=== Section Start ===

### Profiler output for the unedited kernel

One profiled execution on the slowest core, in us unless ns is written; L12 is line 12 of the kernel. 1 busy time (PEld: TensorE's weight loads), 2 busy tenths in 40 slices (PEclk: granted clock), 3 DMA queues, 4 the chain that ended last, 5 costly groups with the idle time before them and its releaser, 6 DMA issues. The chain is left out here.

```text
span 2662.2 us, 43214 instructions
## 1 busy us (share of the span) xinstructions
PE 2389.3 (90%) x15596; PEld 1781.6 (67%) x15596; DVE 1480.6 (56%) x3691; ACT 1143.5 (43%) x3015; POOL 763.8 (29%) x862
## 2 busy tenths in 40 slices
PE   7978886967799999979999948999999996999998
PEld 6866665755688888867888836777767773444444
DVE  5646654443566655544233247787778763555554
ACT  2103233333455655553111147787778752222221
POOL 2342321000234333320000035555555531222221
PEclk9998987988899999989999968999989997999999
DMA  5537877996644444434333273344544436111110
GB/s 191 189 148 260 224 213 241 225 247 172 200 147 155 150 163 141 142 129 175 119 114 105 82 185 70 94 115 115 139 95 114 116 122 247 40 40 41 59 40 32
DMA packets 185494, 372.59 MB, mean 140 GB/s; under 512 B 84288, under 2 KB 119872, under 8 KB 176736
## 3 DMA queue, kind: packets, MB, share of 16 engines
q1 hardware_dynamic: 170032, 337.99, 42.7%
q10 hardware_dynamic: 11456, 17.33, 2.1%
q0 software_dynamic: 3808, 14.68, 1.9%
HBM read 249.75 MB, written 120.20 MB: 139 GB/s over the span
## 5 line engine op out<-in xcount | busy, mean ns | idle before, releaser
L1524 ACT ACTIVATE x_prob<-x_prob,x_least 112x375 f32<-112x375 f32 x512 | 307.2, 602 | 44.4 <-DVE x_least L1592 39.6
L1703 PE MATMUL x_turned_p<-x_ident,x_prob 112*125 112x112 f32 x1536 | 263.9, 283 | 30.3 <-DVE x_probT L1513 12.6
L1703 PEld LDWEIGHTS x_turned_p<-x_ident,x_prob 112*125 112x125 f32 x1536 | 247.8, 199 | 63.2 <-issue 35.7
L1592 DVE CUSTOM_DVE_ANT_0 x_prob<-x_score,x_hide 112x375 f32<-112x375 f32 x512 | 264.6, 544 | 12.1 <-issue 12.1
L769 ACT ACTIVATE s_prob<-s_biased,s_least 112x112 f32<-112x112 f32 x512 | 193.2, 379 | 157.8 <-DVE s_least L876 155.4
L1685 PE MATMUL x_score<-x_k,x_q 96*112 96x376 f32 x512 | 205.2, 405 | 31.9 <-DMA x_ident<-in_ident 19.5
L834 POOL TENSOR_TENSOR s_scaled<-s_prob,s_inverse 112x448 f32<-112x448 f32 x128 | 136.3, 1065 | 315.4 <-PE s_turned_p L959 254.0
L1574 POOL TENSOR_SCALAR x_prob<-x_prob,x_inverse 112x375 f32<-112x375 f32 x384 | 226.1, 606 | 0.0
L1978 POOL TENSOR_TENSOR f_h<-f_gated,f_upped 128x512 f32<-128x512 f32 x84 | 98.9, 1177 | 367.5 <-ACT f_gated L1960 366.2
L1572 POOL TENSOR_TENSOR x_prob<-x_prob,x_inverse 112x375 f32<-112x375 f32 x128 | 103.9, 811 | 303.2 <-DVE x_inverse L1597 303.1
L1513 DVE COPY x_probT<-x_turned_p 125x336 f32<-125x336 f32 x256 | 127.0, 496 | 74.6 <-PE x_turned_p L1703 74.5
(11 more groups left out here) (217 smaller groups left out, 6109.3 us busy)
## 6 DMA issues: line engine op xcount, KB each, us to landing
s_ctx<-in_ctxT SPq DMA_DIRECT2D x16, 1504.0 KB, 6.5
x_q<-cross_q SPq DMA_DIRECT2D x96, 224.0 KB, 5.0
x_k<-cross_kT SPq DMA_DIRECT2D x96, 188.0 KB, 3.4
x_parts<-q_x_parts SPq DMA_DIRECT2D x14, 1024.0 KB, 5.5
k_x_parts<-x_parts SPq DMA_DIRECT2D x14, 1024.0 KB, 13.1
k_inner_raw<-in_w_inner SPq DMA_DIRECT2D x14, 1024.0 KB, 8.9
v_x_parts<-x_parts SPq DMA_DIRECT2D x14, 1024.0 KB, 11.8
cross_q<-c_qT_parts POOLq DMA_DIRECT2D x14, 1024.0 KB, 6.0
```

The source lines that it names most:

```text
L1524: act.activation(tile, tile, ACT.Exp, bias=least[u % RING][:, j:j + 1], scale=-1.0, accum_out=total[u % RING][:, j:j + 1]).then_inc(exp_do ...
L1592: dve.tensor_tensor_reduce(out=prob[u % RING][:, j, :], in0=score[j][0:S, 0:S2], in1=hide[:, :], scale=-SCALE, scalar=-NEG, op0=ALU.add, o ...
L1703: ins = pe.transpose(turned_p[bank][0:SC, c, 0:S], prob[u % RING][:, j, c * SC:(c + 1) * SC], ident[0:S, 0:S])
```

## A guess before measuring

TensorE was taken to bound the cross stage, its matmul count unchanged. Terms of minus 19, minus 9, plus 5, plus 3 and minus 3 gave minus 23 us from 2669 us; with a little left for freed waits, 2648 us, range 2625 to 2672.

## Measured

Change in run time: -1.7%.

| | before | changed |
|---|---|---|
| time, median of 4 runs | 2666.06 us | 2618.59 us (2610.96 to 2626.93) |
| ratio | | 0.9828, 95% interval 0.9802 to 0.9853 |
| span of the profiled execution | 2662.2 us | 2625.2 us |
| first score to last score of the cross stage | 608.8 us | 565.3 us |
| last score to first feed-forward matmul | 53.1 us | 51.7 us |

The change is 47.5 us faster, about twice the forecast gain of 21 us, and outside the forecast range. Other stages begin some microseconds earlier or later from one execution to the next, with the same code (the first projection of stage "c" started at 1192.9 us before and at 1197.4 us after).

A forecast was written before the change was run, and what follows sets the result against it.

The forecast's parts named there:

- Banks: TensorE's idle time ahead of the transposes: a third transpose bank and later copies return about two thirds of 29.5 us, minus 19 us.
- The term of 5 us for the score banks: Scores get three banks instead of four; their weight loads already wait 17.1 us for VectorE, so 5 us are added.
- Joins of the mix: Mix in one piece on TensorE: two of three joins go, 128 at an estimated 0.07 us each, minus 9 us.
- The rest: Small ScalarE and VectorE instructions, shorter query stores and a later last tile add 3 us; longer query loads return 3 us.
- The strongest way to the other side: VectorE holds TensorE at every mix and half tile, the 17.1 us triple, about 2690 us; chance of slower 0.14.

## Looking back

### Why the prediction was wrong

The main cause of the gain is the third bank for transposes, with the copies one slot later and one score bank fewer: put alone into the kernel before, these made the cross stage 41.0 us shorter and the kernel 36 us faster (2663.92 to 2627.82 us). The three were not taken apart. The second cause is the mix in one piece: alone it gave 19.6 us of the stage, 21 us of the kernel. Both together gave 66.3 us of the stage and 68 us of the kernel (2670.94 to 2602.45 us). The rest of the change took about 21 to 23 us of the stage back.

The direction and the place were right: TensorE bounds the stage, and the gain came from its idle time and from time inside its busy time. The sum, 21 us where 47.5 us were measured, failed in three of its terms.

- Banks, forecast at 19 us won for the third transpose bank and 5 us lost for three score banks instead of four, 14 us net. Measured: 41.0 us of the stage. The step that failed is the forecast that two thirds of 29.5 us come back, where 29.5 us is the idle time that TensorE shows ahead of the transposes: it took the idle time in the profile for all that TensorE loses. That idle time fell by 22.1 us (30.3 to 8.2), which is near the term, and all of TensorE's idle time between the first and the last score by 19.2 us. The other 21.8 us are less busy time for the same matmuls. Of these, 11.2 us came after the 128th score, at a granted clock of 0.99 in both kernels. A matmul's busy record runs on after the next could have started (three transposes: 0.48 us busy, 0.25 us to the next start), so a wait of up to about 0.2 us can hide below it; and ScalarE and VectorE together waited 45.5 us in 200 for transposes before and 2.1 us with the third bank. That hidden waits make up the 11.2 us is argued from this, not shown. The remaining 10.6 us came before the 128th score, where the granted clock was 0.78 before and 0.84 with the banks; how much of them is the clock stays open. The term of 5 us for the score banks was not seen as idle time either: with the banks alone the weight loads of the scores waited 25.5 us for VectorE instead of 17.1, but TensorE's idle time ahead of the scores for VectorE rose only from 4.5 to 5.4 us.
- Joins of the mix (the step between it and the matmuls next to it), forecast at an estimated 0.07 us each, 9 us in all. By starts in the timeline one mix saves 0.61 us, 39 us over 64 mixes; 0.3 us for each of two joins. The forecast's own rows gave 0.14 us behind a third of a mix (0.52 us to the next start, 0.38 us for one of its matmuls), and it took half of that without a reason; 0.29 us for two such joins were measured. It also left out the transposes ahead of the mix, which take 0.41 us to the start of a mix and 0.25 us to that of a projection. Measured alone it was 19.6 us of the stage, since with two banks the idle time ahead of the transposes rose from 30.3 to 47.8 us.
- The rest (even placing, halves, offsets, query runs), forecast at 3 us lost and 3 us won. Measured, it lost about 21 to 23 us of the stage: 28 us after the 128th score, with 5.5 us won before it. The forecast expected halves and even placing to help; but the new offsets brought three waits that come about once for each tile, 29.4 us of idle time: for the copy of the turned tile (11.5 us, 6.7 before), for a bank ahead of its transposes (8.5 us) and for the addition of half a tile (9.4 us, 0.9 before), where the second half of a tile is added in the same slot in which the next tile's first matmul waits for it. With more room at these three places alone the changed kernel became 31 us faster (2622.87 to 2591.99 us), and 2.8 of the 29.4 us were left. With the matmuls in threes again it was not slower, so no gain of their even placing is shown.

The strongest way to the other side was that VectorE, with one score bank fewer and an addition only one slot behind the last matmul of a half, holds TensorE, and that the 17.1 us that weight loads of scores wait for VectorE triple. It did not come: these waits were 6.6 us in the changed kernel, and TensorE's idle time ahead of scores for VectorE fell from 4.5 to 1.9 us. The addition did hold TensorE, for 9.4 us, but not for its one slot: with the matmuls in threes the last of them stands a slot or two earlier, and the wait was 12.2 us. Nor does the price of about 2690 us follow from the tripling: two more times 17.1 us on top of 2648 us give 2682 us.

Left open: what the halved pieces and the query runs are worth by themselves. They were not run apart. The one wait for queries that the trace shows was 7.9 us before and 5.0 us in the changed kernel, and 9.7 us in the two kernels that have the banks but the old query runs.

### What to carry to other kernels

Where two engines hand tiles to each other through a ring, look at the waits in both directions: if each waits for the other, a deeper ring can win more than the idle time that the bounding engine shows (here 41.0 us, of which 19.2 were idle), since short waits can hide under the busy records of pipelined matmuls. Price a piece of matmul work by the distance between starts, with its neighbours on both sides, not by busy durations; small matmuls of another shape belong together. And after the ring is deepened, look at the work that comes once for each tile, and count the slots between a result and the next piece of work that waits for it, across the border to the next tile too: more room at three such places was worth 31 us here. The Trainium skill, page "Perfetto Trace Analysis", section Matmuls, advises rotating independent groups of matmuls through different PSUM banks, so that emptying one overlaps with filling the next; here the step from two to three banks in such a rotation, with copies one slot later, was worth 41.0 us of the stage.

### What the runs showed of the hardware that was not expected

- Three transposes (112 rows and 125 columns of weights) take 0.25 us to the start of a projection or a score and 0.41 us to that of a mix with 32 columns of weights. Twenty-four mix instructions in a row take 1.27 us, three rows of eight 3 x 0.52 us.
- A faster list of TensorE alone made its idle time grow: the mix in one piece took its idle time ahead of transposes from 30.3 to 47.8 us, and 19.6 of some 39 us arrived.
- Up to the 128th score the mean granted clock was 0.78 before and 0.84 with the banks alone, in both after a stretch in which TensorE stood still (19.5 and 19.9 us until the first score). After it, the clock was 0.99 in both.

=== Section End ===

WHAT THIS TASK INVOLVES. Find the lines in the records that contain the word "releaser", then copy every one of them.

RESPONSE TO THE EXERCISE.
One profiled execution on the slowest core, in us unless ns is written; L12 is line 12 of the kernel. 1 busy time (PEld: TensorE's weight loads), 2 busy tenths in 40 slices (PEclk: granted clock), 3 DMA queues, 4 the chain that ended last, 5 costly groups with the idle time before them and its releaser, 6 DMA issues. The chain is left out here.
## 5 line engine op out<-in xcount | busy, mean ns | idle before, releaser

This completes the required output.